== Segment start ==
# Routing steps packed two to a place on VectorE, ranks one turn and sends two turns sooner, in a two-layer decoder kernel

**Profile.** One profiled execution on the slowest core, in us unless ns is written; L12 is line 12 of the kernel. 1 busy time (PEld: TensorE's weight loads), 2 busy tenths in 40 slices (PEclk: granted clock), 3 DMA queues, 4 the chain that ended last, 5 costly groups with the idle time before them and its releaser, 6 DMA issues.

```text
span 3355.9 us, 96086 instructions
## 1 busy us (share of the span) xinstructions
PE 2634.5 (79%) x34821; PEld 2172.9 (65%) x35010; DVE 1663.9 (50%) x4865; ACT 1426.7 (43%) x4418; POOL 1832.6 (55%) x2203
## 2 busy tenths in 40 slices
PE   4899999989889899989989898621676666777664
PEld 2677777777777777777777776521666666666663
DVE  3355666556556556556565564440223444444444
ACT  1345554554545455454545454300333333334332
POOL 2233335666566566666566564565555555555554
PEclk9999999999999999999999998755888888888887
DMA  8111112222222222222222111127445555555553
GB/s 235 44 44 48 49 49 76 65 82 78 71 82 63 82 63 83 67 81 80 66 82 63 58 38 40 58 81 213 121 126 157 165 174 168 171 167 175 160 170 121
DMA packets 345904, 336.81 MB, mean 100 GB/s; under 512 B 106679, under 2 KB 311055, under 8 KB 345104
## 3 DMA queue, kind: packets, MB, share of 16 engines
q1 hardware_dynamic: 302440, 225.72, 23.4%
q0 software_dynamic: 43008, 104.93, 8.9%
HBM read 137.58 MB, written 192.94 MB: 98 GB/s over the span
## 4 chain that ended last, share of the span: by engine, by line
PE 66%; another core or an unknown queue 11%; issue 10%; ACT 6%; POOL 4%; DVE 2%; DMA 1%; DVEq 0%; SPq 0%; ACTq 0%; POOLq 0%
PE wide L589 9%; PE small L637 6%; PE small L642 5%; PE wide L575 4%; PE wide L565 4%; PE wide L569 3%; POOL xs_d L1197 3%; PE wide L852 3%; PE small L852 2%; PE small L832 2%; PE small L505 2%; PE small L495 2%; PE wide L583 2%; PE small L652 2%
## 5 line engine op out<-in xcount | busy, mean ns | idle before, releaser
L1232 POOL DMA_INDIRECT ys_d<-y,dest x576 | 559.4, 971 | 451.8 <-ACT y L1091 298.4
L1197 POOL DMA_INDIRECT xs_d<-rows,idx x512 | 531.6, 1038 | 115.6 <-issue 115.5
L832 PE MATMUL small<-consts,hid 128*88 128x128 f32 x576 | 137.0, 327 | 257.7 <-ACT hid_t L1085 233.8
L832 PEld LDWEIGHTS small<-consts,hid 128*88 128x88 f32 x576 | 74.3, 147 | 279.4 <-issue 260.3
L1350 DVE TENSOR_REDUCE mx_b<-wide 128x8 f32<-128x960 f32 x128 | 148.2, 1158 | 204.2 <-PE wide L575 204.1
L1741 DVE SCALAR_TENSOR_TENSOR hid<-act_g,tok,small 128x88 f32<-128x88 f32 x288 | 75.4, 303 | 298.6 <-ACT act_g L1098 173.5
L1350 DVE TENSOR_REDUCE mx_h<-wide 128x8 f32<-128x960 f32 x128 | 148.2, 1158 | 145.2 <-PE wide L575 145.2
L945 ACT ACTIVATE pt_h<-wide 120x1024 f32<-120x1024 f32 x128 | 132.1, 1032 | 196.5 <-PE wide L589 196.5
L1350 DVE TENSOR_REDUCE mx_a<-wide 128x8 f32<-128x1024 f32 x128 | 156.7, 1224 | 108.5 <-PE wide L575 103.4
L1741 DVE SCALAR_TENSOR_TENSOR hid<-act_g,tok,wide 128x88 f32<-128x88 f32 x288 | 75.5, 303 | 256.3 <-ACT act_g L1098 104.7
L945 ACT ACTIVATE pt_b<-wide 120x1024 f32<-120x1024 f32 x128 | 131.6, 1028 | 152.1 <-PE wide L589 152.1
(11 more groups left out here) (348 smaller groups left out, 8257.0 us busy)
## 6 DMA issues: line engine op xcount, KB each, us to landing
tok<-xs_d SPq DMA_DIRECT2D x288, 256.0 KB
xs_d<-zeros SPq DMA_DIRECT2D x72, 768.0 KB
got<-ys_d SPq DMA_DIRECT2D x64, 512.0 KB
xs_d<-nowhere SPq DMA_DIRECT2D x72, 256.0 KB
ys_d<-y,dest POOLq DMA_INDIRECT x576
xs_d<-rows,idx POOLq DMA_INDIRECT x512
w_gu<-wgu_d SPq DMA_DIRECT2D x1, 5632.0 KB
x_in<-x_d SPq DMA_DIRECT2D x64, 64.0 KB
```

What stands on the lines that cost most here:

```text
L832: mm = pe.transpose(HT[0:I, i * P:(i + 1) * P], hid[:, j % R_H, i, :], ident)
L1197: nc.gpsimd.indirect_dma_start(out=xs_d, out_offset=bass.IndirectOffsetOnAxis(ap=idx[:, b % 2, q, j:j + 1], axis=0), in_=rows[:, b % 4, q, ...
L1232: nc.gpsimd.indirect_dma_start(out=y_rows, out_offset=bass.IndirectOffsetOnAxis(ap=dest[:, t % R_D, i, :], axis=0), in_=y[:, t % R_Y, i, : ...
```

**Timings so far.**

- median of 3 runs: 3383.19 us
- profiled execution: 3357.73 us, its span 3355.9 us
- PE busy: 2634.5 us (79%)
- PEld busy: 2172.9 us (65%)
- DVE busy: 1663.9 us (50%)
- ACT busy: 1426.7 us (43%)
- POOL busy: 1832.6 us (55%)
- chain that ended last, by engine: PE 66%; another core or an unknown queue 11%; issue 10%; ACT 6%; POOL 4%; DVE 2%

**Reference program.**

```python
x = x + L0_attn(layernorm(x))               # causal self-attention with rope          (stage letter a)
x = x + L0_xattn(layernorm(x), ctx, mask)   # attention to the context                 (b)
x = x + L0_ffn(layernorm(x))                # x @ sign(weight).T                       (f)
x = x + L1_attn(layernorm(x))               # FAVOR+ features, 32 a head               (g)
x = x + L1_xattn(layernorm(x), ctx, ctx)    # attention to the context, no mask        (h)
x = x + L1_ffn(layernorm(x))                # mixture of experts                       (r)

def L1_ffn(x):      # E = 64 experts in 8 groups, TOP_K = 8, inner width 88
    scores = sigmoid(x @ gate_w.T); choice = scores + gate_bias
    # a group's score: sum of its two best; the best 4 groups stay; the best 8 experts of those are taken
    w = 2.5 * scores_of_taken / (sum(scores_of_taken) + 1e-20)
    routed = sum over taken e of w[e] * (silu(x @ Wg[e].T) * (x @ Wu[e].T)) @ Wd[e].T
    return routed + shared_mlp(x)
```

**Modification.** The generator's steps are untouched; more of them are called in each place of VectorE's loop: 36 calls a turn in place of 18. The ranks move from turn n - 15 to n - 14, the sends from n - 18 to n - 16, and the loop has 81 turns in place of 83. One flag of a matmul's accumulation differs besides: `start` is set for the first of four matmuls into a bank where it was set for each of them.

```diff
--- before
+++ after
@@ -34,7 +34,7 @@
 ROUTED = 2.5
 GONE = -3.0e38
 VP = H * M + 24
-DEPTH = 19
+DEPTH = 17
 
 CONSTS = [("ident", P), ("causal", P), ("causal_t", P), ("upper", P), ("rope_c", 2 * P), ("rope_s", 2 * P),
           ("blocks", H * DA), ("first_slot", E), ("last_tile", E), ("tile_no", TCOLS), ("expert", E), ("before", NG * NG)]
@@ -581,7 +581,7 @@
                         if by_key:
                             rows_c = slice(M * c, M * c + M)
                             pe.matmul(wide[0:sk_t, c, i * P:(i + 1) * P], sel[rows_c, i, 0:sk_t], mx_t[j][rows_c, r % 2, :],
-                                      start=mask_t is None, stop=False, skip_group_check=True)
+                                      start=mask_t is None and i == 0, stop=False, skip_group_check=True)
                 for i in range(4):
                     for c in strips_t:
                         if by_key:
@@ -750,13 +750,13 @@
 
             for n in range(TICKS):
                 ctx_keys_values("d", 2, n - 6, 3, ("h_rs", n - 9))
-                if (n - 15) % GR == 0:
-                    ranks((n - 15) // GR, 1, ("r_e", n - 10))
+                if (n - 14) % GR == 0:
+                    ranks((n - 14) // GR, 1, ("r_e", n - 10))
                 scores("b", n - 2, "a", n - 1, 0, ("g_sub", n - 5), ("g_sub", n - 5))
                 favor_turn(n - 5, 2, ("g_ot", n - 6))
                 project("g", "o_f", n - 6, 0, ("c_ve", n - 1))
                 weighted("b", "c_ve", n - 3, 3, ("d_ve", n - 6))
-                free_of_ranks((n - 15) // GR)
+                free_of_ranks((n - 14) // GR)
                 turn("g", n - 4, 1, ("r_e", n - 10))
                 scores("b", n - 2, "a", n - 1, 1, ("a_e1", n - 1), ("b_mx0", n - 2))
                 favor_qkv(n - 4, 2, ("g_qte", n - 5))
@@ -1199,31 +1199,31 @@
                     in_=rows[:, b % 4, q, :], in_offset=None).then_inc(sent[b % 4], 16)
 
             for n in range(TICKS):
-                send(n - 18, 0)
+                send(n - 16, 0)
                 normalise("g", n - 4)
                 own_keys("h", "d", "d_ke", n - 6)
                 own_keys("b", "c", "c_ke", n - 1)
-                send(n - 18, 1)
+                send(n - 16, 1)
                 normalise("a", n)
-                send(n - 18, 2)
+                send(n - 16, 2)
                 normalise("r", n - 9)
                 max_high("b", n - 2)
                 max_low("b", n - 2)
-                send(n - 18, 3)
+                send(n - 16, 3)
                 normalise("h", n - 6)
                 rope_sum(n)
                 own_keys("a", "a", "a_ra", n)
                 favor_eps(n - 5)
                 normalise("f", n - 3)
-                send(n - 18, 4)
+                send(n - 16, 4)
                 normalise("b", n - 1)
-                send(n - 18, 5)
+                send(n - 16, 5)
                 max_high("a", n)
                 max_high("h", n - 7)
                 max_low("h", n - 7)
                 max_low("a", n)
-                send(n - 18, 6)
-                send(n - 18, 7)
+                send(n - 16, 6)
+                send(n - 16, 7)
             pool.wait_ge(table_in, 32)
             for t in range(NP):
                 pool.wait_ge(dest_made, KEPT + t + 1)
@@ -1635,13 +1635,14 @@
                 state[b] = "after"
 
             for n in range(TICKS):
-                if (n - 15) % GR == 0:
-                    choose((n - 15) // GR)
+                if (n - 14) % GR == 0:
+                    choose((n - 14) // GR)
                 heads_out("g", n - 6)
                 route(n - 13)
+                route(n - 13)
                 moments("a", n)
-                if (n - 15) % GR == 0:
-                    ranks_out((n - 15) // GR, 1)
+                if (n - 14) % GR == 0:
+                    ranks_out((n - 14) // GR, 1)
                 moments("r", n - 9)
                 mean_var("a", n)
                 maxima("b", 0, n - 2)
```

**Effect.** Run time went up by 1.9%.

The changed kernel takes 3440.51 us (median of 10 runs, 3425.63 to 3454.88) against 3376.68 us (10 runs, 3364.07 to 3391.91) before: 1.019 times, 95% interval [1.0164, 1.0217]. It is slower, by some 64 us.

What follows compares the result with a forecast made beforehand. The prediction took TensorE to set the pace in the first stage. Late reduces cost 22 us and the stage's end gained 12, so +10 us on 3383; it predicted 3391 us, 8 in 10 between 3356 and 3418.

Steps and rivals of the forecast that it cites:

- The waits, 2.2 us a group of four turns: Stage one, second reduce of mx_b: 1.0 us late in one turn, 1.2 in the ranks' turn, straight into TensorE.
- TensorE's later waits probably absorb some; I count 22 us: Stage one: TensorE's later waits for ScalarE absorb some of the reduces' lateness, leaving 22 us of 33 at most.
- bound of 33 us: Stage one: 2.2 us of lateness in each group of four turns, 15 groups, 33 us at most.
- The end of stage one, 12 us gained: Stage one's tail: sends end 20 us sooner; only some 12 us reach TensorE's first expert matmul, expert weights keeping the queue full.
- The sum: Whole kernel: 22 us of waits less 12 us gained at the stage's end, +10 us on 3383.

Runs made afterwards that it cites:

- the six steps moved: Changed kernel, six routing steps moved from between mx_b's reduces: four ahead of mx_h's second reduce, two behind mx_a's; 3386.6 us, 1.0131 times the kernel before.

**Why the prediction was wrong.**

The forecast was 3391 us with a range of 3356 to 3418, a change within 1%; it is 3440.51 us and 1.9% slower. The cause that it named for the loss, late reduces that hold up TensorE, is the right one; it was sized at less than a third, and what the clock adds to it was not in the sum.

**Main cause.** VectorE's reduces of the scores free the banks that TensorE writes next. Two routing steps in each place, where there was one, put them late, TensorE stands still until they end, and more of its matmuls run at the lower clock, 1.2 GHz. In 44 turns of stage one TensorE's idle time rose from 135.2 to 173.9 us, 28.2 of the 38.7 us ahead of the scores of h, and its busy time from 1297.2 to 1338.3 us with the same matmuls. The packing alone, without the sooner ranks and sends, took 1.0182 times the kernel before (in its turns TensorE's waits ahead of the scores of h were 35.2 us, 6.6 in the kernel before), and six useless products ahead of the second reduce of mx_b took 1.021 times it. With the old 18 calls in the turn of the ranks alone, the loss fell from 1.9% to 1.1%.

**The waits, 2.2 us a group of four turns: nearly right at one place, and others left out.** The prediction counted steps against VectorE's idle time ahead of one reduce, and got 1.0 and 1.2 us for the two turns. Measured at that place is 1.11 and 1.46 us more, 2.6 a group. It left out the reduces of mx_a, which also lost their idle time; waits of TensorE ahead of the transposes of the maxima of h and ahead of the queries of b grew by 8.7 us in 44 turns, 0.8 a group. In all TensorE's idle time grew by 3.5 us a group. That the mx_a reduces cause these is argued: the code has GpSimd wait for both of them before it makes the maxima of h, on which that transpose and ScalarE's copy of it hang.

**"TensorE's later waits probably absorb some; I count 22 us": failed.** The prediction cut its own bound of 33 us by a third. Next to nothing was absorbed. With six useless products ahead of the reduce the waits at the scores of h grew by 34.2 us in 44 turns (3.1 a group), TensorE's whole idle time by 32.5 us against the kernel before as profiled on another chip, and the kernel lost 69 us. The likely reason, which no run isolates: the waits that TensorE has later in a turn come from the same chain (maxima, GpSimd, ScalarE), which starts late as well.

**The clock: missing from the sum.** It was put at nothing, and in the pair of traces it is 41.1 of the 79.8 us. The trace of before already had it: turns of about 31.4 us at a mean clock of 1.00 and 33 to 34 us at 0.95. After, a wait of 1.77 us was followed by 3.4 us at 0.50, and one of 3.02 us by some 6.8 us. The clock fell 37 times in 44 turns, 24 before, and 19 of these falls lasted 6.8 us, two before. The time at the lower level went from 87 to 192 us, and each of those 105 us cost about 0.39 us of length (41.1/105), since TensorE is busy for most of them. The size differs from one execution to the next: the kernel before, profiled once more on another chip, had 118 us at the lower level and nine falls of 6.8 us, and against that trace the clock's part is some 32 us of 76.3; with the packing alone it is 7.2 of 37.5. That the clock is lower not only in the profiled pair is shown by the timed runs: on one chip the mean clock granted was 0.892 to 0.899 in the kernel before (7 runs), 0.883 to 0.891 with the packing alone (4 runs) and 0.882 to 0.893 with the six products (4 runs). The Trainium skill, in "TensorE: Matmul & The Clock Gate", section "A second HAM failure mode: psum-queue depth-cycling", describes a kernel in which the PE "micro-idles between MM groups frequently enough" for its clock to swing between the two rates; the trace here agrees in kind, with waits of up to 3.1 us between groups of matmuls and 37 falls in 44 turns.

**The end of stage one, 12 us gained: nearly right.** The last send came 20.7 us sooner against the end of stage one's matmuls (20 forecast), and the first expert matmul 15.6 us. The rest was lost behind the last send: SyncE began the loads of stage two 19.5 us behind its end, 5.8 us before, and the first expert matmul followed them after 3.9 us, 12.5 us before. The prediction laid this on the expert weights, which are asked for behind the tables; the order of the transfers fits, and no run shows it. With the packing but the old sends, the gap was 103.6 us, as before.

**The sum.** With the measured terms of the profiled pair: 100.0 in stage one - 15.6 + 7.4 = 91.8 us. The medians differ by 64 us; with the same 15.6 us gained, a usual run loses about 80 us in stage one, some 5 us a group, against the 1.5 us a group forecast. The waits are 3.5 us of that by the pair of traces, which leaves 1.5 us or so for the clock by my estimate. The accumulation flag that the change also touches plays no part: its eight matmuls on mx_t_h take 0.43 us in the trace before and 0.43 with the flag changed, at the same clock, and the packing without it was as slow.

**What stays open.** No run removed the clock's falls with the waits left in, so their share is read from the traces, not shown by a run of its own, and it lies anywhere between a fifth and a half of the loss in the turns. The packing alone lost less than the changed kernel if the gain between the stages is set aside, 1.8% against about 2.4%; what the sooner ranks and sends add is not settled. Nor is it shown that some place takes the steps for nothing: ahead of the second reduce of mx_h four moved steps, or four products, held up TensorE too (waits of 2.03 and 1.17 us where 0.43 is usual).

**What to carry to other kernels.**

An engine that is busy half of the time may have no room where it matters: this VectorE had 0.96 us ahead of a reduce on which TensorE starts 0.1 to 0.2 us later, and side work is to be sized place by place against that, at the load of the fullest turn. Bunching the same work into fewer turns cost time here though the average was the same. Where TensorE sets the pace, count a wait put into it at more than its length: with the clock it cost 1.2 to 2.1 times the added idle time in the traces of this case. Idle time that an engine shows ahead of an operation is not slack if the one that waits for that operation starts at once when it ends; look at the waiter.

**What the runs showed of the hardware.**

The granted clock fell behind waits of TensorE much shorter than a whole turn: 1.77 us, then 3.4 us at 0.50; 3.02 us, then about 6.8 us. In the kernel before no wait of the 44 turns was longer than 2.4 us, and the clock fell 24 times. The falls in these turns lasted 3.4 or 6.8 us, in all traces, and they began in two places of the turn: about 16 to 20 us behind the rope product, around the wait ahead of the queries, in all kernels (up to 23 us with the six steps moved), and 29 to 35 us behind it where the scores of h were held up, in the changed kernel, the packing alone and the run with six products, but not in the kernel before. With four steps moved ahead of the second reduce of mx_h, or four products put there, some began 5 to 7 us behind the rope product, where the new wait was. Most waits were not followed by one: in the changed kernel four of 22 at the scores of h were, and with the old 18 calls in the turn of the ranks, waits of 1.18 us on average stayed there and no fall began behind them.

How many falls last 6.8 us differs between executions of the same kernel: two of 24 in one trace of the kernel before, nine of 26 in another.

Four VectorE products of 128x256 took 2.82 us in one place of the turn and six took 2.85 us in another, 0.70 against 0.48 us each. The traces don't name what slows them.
== Segment end ==
**Exercise prompt**
A single figure, the number of lines above with the word "unknown", is the whole answer.

**Written solution**
2